##### Supplied material #####

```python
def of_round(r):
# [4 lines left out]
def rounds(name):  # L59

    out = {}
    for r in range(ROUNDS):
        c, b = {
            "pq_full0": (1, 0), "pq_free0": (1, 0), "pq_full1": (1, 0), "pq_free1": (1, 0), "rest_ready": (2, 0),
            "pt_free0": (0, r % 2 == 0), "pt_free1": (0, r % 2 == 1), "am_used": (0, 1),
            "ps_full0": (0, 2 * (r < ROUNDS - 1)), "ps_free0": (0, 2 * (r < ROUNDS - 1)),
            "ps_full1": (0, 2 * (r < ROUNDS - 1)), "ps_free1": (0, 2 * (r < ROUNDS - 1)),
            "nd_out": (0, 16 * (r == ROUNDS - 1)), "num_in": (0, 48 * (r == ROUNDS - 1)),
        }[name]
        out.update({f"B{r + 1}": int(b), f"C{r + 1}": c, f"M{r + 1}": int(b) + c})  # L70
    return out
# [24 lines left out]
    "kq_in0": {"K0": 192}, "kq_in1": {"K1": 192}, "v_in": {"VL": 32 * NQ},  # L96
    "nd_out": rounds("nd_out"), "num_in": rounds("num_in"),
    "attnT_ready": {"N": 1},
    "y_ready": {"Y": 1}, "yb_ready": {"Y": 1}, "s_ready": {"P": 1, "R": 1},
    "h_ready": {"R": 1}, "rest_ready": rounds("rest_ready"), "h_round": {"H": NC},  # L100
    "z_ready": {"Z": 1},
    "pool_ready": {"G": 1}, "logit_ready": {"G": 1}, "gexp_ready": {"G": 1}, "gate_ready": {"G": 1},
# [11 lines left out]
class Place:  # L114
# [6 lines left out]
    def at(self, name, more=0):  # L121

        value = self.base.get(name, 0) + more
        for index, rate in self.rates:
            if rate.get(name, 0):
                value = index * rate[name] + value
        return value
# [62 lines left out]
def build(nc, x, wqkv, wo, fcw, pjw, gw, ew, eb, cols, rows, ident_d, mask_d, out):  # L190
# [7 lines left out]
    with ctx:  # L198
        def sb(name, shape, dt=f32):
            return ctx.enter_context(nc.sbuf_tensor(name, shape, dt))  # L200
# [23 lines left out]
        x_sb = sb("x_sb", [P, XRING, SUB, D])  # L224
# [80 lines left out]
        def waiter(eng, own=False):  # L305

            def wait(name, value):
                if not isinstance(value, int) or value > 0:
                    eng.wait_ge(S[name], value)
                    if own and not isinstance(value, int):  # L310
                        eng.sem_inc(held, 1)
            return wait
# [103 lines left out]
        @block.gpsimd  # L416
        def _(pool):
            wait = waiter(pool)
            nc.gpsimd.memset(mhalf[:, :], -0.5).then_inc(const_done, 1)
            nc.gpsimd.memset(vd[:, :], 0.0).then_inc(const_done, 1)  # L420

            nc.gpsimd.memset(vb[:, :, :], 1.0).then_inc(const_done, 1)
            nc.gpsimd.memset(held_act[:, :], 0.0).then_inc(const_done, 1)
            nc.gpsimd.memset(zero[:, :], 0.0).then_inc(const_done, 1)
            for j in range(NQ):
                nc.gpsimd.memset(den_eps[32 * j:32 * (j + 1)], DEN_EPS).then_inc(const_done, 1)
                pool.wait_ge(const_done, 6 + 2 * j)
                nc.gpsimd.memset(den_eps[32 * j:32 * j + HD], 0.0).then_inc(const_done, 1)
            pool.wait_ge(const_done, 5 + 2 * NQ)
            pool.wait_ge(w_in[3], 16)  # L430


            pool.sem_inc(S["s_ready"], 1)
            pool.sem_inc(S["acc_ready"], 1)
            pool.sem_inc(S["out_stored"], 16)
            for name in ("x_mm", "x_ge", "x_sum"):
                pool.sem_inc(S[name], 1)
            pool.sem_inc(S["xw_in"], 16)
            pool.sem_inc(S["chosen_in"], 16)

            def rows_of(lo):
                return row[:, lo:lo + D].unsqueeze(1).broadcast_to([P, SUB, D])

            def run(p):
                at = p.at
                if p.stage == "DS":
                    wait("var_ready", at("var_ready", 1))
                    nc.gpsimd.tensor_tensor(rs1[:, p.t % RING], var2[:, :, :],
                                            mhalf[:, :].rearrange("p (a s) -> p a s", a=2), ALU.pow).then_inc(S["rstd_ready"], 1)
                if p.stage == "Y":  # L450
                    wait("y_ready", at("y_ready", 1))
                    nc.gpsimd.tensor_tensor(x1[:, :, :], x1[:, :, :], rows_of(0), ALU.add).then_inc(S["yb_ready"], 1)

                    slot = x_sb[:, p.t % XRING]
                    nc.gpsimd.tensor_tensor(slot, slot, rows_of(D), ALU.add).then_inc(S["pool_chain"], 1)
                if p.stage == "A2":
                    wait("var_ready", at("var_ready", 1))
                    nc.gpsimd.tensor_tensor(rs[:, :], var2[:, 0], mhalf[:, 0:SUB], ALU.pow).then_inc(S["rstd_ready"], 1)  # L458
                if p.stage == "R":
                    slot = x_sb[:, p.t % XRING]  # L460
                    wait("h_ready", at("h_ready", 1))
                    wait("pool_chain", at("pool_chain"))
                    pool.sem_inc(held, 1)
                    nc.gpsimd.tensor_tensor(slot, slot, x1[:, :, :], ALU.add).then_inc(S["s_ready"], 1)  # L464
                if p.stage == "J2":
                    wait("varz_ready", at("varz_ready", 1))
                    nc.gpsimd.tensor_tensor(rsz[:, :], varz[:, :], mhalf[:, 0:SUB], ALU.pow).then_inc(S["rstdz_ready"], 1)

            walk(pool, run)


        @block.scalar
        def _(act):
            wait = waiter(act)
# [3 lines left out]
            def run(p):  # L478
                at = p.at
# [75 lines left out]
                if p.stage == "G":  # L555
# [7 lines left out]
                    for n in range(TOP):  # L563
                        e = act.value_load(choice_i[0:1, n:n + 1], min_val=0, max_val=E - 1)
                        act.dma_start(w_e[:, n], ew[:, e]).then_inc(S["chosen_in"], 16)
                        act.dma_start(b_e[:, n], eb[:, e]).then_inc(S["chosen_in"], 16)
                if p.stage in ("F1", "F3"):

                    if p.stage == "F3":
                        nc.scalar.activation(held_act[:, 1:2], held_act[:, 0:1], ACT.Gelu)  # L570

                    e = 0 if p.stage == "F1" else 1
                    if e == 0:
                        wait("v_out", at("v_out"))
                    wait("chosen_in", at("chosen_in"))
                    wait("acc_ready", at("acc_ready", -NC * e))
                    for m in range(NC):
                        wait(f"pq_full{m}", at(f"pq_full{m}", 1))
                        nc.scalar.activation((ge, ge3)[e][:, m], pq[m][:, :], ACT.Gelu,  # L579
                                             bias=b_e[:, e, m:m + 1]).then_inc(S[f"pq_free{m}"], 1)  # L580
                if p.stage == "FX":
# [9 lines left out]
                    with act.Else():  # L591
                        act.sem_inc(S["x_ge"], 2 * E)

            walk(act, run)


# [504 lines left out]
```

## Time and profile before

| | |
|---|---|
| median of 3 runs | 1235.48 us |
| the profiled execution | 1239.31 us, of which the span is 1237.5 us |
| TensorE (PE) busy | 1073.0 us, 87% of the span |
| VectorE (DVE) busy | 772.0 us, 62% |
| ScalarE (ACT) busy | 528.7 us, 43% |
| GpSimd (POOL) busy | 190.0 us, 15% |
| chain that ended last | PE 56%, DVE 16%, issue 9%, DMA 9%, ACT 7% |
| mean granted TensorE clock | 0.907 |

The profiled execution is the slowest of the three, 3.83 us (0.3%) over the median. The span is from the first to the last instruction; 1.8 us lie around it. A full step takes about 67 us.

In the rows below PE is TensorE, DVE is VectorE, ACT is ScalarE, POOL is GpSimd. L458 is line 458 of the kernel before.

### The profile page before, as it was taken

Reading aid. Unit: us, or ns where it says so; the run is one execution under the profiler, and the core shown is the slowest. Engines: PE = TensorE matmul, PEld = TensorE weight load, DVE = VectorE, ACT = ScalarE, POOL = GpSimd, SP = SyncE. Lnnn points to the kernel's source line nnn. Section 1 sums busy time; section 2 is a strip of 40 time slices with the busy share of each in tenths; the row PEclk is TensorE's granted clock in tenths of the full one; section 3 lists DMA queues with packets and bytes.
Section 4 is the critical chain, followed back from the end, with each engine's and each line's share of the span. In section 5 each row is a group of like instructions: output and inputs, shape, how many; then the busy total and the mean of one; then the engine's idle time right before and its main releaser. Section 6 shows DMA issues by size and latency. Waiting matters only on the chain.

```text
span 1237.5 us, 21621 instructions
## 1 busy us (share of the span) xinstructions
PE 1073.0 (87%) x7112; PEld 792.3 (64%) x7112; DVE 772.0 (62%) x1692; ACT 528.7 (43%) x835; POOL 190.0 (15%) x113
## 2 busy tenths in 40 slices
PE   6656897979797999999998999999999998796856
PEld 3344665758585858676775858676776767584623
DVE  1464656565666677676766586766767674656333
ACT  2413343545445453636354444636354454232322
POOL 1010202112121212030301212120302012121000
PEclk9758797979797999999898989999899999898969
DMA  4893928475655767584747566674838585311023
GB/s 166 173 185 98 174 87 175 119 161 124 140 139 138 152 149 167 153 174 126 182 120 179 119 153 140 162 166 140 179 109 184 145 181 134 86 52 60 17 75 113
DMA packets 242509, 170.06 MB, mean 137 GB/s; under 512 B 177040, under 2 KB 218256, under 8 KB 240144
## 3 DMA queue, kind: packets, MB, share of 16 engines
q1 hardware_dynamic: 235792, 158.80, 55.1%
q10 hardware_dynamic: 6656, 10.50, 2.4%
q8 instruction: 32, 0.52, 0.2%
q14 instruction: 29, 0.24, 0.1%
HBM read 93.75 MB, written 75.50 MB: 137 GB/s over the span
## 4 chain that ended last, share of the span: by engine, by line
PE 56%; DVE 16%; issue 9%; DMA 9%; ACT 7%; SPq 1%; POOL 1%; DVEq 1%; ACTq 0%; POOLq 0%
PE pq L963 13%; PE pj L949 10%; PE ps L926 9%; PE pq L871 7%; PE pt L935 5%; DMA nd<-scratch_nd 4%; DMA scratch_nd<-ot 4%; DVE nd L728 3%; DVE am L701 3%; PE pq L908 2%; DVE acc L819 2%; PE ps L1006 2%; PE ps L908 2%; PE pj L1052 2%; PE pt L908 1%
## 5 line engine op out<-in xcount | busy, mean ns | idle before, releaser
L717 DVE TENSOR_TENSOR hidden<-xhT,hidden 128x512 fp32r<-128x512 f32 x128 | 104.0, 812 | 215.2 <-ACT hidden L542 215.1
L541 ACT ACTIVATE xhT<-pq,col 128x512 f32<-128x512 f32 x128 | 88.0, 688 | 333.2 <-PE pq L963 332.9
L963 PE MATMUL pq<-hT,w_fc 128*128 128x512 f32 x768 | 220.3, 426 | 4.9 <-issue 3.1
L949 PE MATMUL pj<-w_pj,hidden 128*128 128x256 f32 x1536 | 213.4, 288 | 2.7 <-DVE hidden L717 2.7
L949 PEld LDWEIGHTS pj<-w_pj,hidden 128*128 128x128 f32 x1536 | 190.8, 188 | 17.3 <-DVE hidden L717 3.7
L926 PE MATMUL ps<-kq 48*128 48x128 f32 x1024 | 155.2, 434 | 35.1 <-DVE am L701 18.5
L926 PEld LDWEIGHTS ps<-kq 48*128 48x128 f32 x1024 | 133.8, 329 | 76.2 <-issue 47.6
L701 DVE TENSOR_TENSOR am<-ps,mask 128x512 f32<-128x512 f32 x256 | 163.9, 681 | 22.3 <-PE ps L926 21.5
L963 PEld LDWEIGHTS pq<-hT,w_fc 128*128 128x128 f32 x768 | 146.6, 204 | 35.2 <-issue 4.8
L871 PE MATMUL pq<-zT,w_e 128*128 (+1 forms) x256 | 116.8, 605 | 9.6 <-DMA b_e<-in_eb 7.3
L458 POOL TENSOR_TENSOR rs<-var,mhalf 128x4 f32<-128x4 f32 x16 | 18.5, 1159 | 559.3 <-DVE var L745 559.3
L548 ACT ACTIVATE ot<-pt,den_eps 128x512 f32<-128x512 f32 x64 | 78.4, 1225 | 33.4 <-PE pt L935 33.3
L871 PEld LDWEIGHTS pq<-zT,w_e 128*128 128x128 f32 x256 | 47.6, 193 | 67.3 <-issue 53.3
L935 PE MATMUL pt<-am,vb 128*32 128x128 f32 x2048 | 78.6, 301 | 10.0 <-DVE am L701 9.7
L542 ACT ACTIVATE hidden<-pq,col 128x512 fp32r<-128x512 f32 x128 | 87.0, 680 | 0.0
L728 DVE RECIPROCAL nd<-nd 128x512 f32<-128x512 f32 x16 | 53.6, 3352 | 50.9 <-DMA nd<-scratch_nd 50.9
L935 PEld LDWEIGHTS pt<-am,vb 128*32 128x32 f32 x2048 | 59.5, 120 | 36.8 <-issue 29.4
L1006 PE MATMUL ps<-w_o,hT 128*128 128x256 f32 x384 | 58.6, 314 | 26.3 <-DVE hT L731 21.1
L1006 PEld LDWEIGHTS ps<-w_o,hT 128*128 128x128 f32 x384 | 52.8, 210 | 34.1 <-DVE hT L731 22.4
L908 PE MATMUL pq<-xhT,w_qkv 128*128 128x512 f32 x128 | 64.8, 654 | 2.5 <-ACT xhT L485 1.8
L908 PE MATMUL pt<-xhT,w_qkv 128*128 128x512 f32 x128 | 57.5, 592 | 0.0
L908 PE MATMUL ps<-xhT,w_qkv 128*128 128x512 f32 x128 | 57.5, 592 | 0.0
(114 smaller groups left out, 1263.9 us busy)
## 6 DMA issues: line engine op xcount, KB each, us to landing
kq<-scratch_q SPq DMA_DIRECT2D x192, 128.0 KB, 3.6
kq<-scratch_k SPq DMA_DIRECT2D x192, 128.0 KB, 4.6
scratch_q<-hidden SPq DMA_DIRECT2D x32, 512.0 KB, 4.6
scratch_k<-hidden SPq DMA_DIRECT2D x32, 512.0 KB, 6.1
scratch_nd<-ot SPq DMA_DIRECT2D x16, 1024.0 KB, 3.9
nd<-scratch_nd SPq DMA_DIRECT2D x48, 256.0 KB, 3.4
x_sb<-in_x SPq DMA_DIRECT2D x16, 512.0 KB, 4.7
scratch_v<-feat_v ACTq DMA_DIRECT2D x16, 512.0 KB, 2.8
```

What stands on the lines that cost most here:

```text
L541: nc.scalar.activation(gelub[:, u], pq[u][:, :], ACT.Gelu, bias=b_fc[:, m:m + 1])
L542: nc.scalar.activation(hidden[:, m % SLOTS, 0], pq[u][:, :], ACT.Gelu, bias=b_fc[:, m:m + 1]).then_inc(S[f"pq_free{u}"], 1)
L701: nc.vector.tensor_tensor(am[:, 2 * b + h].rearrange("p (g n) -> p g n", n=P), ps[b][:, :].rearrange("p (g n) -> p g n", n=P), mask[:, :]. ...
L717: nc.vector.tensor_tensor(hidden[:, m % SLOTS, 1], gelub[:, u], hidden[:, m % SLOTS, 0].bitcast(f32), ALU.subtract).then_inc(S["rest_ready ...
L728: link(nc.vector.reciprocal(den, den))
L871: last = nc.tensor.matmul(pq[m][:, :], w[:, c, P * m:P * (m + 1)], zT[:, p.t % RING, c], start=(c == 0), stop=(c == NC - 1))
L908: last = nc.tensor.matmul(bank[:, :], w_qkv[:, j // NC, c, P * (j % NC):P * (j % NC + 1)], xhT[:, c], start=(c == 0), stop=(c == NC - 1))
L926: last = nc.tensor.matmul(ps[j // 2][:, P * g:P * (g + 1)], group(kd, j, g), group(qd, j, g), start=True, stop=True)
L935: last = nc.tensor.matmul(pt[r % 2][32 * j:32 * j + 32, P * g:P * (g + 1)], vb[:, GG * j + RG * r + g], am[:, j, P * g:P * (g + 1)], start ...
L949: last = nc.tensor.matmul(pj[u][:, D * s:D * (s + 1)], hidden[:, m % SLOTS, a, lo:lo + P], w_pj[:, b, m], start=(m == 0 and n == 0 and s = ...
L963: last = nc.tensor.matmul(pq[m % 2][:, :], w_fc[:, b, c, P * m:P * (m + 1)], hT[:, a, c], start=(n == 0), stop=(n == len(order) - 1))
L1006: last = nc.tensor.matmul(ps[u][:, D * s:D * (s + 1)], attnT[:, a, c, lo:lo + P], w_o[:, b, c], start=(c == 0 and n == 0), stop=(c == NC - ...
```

#####

What to produce »
Search the records above for the string "index". Report each line that has it.

Exercise output »
        for index, rate in self.rates:
                value = index * rate[name] + value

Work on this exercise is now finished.